I can’t explain it better than that. If you ever feel like experimenting, try writing a predicate that:

• Has a difference list as an argument
• *Always * adds new elements to the difference list during each iteration/nesting depth
• Makes (at least) two recursive calls to itself in a single clause at the same iteration/nesting depth

Either you will find that the linkage problem I’ve been pointing out defeats your efforts to do this, or you will find the error in my thinking. If it’s the latter, I’d love to see the code of course.

Regarding point #2 above: Makes (at least) two recursive calls to itself in a single clause. I don’t believe moving one of the recursive calls to another clause will make a difference. The reason switching to a findall/backtracking approach works, is because of the unbinding of the difference list across findall iterations, thereby avoiding the problem created by the predicate trying to make a second recursive call to itself after a previous call bound T_diff_list when it added new elements to the list.

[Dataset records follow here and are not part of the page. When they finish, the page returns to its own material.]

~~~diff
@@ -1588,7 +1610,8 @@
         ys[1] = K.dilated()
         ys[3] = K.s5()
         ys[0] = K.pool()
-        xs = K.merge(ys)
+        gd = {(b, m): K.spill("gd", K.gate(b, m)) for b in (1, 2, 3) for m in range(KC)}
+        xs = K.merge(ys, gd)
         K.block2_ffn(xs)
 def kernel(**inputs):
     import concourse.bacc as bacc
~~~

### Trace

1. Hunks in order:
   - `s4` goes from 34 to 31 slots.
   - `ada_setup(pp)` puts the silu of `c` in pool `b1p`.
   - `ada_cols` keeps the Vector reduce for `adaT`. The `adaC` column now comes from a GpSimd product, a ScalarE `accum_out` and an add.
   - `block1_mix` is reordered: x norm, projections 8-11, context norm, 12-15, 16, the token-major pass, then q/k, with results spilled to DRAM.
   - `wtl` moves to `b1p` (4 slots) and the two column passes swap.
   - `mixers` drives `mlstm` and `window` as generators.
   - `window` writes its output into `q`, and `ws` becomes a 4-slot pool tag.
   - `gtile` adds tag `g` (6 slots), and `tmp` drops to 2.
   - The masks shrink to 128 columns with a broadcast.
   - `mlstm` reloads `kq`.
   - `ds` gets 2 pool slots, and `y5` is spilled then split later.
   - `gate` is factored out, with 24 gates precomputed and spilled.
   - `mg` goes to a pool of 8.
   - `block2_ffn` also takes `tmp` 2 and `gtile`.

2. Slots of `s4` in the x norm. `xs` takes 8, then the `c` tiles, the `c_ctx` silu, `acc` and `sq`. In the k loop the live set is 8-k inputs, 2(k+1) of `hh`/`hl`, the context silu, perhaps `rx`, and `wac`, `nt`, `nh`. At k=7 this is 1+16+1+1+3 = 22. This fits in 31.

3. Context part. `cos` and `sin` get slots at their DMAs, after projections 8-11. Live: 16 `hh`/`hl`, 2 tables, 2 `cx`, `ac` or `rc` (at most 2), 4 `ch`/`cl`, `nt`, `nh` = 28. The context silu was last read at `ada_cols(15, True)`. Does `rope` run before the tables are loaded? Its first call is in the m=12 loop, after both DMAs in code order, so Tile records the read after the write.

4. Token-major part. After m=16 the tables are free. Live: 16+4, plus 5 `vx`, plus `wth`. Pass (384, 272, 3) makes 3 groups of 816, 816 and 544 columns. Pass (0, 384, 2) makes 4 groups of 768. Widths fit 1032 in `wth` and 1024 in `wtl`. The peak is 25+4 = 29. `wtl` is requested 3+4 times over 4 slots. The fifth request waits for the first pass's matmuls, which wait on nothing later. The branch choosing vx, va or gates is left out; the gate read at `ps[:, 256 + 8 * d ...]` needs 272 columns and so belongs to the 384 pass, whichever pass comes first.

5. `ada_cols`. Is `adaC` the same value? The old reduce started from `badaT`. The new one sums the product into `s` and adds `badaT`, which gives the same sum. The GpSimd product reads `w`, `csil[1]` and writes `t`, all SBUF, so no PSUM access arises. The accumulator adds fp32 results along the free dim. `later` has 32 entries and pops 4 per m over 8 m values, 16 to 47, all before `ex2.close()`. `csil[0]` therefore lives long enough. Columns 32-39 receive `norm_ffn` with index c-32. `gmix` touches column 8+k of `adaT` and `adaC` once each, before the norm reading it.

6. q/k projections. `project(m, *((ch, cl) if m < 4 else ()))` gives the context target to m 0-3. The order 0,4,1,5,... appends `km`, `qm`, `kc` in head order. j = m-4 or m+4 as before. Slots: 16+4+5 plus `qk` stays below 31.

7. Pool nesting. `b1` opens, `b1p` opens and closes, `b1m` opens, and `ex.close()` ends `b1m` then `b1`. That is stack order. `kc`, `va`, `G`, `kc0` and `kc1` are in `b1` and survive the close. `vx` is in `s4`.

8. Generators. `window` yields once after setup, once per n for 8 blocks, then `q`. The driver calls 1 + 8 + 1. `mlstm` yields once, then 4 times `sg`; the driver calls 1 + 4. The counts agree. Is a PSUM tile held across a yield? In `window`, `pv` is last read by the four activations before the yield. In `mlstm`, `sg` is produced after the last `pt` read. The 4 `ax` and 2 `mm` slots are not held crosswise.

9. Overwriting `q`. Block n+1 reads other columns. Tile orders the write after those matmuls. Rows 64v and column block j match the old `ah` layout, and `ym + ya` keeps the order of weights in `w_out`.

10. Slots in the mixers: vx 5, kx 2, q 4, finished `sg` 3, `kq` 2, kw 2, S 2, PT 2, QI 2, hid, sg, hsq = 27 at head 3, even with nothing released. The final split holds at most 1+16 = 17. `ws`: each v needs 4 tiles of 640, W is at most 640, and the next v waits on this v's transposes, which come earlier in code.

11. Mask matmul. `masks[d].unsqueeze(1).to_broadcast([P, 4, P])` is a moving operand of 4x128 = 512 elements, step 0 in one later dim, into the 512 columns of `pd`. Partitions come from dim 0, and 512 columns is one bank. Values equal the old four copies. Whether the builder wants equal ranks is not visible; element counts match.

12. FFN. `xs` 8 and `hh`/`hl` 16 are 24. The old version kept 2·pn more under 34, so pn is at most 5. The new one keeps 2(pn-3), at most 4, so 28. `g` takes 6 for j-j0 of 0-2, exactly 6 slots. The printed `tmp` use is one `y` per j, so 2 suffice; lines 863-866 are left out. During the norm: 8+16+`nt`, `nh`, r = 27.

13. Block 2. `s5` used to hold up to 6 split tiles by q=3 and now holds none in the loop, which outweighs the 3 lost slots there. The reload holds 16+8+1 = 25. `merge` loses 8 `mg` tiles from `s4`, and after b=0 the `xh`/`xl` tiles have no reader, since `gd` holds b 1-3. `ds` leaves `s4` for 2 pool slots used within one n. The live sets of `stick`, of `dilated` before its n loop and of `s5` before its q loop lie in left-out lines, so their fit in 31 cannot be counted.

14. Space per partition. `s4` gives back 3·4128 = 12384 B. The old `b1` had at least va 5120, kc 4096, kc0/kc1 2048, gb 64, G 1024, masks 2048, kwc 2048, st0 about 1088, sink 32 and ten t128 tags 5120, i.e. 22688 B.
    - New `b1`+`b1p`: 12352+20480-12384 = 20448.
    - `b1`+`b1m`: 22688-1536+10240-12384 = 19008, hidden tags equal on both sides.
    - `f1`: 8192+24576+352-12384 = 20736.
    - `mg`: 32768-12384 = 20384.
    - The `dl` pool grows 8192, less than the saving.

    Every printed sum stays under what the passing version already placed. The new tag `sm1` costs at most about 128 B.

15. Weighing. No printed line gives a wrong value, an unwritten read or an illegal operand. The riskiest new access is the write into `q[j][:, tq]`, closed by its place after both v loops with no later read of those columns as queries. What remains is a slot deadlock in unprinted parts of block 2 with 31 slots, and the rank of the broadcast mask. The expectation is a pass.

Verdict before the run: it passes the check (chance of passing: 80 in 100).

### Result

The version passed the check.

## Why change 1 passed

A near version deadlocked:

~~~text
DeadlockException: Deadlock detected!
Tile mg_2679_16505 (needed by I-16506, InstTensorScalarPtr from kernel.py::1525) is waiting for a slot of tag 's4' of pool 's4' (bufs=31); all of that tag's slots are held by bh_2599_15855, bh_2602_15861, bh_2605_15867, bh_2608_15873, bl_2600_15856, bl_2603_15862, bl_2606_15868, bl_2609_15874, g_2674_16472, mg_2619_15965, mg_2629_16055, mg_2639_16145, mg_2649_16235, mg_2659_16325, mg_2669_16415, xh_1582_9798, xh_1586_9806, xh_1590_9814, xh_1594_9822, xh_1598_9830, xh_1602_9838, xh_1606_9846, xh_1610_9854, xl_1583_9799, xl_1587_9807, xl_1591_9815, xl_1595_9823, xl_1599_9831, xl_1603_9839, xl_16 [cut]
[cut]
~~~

One way to handle this is to define your own difference-list append:

append_d(A-B, B-C, A-C).

?- append_d([1,2,3|D1]-D1, [4,5,6|D2]-D2, Result-D3), D3 = [].
D1 = [4, 5, 6],
D2 = [], 
D3 = [],
Result = [1, 2, 3, 4, 5, 6].

and use this append throughout your code. When you’re done debugging, you can “compile away” the calls to append_d (or use term_expansion to do that for you).

I’ve found the book-keeping for difference lists to be error-prone, so I prefer using extended DCGs to keep track of my accumulators (they also allow me to define my own accumulator predicates, so that I’m not restricted to just lists).

Another option is to do your initial development using regular lists and regular append/3, and use profiling to decide whether there’s any advantage in switching to difference lists (probably there is, because this style of programming often breaks tail-recursion optimization). If so, it’s fairly straightforward to substitute the difference-list append for regular append, especially if you defined and use your own append_d(A,B,C) :- append(A,B,C).

Or use the standard functional programming trick of building your list in reverse order, then reversing it for the final result. This allows more possibilities of TRO and reduces the repeated appends from O(N²) to O(N).